Resulta revelador que la gran mayoría de los encuestados rechace la idea de una
nueva Guerra Fría entre Estados Unidos y China y no desee que sus países
tomen partido en esta competencia entre grandes potencias. Anhelan que sus
naciones diversifiquen sus relaciones exteriores y colaboren con todas las grandes
potencias y con el Sur Global.

Tras la reciente cumbre entre el presidente Donald Trump y el líder chino Xi
Jinping en Pekín, los responsables políticos estadounidenses deberían
replantearse un aspecto clave de su enfoque hacia América Latina bajo la
administración Trump: el intento de excluir a China de la región en la medida de lo
posible. Esta estrategia es contraproducente y está generando un fuerte rechazo.
Además, contrasta notablemente con el mensaje transmitido por Trump en Pekín,
que se centró en las numerosas  oportunidades  comerciales que ofrece la mejora
de las relaciones bilaterales y en cómo Washington y Pekín deberían
aprovecharlas al máximo. Este tono conciliador difiere mucho de la hostilidad de
Washington hacia las relaciones de América Latina con China.

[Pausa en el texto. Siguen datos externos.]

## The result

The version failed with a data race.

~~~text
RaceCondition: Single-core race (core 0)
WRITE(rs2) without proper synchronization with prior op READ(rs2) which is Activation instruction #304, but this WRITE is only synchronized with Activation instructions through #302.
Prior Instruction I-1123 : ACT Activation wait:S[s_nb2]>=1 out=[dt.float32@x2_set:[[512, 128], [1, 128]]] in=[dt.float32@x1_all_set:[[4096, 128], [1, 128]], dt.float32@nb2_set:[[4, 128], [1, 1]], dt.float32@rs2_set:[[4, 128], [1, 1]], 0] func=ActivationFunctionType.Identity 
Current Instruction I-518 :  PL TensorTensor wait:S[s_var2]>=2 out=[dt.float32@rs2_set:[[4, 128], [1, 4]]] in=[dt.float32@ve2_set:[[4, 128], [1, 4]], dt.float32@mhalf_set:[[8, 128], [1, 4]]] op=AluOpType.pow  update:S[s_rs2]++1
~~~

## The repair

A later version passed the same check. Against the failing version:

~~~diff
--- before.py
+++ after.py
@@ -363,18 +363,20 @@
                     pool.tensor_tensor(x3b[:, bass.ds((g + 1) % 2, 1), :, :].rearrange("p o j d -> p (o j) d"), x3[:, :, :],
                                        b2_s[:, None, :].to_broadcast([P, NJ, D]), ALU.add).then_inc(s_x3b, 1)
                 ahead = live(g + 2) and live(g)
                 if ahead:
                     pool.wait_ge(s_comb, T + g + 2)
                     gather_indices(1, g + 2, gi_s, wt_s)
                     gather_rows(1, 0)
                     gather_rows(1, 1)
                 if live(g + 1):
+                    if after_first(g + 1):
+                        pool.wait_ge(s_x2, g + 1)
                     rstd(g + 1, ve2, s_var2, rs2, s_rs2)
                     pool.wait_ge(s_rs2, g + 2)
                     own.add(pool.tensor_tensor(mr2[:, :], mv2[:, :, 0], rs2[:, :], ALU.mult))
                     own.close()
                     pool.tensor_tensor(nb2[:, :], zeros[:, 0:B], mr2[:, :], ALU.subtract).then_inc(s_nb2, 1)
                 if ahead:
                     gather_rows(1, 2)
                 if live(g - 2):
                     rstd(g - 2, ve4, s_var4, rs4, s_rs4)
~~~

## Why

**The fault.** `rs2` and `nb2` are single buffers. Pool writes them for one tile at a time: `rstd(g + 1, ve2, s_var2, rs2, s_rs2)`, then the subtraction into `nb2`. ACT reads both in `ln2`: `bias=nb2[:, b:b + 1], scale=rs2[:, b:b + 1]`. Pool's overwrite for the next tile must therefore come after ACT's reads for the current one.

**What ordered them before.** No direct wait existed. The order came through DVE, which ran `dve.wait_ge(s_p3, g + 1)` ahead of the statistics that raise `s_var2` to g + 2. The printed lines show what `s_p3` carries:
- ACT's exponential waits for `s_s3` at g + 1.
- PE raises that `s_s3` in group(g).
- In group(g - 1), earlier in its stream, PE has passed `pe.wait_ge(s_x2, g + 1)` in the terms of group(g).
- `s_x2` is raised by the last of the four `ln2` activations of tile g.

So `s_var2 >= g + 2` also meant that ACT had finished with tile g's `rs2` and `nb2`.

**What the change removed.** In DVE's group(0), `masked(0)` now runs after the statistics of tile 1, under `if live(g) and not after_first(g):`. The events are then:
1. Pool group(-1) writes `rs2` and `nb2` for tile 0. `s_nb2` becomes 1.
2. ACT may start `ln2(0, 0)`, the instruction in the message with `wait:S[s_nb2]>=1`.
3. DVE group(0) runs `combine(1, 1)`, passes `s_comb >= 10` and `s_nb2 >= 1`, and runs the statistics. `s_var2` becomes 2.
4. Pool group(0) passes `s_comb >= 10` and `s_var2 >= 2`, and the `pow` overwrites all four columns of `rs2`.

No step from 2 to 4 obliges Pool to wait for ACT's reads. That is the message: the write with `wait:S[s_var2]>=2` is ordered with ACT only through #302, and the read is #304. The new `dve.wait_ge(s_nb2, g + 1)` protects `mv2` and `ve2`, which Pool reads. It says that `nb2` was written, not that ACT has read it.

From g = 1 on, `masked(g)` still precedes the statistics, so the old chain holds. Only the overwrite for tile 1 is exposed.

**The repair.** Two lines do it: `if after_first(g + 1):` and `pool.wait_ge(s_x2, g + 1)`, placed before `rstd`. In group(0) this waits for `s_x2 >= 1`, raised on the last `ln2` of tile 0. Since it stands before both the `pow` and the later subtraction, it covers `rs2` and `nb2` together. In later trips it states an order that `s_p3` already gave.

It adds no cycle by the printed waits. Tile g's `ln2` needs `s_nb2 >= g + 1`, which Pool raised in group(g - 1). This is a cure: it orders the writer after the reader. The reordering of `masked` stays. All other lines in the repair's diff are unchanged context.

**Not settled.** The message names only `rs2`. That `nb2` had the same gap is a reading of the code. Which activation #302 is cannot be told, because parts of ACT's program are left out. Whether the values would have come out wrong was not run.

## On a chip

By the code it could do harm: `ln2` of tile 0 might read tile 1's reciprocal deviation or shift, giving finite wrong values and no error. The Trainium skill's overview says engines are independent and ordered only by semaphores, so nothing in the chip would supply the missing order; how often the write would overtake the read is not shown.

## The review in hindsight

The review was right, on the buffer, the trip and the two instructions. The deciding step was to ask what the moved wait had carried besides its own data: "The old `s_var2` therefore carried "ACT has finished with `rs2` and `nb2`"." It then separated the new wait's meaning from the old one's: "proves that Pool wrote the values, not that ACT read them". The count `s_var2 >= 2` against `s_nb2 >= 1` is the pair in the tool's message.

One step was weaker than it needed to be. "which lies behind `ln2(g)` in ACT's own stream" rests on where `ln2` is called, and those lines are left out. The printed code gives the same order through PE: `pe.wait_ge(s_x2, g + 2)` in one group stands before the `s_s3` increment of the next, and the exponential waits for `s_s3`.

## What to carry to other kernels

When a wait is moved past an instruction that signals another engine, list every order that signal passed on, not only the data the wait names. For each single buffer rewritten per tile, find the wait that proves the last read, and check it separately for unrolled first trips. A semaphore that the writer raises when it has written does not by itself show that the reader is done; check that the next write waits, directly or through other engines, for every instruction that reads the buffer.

Es comprensible que Estados Unidos mantenga reservas y se oponga a la
presencia militar de potencias extrahemisféricas en América, una preocupación
razonable con larga historia. Sin embargo, resulta insostenible que Washington
critique las inversiones altamente efectivas de China en América Latina mientras
manifiesta su propio interés en hacer negocios con China, asegurar un mayor

acceso al mercado chino para las empresas estadounidenses y atraer más
inversión china a Estados Unidos.
Esta propuesta no se basa en ningún interés legítimo de seguridad
estadounidense, ni siquiera en un interés nacional. Es simplemente un intento de
imponer los intereses comerciales de Estados Unidos en la región. No hay razón
para que los países latinoamericanos la acepten sin más. Para acceder a los
valiosos recursos naturales y materias primas del continente, obtener acceso a
sus mercados y contribuir a su industrialización, las grandes potencias deben
fomentar la competencia, no la exclusión. Lo que Estados Unidos ha estado
haciendo hasta ahora no solo está fracasando, sino que, de hecho, está
resultando contraproducente.

Un acercamiento entre Estados Unidos y China, de concretarse, sería bienvenido
por todos. Sin embargo, lo que no debería ocurrir es que Estados Unidos intente
congraciarse con China mientras obstaculiza las relaciones comerciales entre
Latinoamérica y el gigante asiático.